L'indice de masse corporelle (IMC) chez les adolescents met en évidence que jusqu'à l'age des 18 ans les filles ont des valeurs supérieures à celles des garçons et au delà des 19 ans la médiane des garçons dépasse celle des filles.
Quant à l'état nutritionnel des adultes, on observe qu'environ 9% des femmes et 6% des hommes ont un IMC inférieur à 18,5 et présentent donc une déficience énergétique chronique. Il faut signaler par contre que l'excès de poids et l'obésité sont particulièrement élevés, étant présents chez 37% des femmes et 32% des hommes.
La carence en iode, mesurée par iodurie, ne représente pas un problème à Cuba.
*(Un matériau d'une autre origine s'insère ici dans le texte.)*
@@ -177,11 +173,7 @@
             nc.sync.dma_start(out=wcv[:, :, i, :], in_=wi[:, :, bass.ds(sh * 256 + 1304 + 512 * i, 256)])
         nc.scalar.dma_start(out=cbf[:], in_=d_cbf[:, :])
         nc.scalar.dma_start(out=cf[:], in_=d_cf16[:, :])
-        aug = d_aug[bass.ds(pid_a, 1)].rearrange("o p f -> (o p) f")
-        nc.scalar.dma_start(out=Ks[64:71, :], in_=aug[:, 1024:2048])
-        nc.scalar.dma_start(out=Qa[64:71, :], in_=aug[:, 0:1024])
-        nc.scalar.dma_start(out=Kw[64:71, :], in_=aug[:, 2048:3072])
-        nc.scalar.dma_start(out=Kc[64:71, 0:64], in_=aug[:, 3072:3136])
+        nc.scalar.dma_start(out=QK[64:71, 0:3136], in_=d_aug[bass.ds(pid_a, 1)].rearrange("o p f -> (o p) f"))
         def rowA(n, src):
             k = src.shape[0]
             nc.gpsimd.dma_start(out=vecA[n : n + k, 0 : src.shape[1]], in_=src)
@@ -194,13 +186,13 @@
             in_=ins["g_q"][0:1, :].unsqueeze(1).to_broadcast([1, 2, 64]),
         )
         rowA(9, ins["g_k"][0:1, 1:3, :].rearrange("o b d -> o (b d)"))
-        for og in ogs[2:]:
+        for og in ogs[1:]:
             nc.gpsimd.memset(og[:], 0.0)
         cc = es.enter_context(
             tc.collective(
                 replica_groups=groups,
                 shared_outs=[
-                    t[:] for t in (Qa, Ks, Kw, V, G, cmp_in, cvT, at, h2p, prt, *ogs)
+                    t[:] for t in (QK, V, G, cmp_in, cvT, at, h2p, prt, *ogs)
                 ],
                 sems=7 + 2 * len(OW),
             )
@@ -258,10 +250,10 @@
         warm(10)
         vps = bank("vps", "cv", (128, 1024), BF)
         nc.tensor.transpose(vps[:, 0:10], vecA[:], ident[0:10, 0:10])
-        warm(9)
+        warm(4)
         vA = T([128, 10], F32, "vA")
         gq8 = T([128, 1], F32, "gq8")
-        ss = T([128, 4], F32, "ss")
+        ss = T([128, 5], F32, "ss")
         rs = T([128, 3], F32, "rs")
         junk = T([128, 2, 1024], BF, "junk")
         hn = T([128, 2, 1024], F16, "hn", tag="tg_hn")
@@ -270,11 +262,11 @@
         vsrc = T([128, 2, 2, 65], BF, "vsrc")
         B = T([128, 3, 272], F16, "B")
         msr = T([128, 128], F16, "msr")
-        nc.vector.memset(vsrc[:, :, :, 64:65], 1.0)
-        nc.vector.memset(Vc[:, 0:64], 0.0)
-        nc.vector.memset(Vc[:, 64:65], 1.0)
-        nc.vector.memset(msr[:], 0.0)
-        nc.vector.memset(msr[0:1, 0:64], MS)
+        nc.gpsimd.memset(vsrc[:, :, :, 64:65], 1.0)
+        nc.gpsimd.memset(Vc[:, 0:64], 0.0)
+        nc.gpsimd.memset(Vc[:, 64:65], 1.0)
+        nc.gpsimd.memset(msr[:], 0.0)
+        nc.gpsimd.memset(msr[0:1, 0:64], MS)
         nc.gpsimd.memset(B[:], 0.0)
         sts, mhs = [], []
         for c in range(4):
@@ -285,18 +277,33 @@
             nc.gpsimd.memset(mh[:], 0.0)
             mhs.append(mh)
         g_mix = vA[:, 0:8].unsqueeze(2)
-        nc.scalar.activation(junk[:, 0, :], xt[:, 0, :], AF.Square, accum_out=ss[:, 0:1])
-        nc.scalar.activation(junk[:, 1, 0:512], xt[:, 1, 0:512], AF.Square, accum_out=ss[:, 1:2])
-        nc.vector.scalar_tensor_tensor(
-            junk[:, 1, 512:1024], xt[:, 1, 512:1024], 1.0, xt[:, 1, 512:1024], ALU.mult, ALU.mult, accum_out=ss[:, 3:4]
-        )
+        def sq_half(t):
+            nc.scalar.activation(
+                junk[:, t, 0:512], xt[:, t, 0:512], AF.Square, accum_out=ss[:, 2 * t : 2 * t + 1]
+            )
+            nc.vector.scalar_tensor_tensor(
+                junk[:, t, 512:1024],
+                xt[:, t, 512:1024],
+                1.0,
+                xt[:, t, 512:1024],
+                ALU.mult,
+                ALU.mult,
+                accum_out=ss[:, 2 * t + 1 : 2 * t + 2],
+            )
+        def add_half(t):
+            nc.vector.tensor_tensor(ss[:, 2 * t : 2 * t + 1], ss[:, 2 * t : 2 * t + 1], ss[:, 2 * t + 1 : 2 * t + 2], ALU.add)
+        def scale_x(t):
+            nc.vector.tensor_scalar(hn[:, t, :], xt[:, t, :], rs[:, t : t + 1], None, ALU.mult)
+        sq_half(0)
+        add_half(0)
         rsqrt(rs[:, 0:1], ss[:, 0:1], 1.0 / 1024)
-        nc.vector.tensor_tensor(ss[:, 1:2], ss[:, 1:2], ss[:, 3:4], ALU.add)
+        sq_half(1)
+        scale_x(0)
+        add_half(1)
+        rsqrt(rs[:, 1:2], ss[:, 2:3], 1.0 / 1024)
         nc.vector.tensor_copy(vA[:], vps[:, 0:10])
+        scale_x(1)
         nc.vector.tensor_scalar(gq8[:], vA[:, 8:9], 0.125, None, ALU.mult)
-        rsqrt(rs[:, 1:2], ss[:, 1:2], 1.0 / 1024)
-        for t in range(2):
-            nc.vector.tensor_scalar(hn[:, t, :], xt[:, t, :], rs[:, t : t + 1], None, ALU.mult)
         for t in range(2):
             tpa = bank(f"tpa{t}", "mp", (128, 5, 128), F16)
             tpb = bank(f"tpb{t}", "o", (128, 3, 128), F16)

Néanmoins il reste des zones montagneuses où les taux de iodurie sont inférieurs à 20 µg/L. Actuellement, à Cuba, tout le sel destiné à la consommation est iodé. D'après les évaluations biochimiques conduites dans le pays, la carence en vitamine A ne représente pas un problème de santé publique.
L'anémie ferriprive est la carence en micronutriments la plus répandue à Cuba et touche plus particulièrement les femmes enceintes, les femmes en age de procréer et les enfants en bas age. Bien que les prévalences soient élevées chez certains groupes de population, la majorité correspond à une anémie légère. Un Plan national pour la prévention et le contrôle de l'anémie ferriprive est actuellement en cours et prévoie la supplémentation de fer, l'enrichissement en fer des aliments et d'autres mesures de santé publique.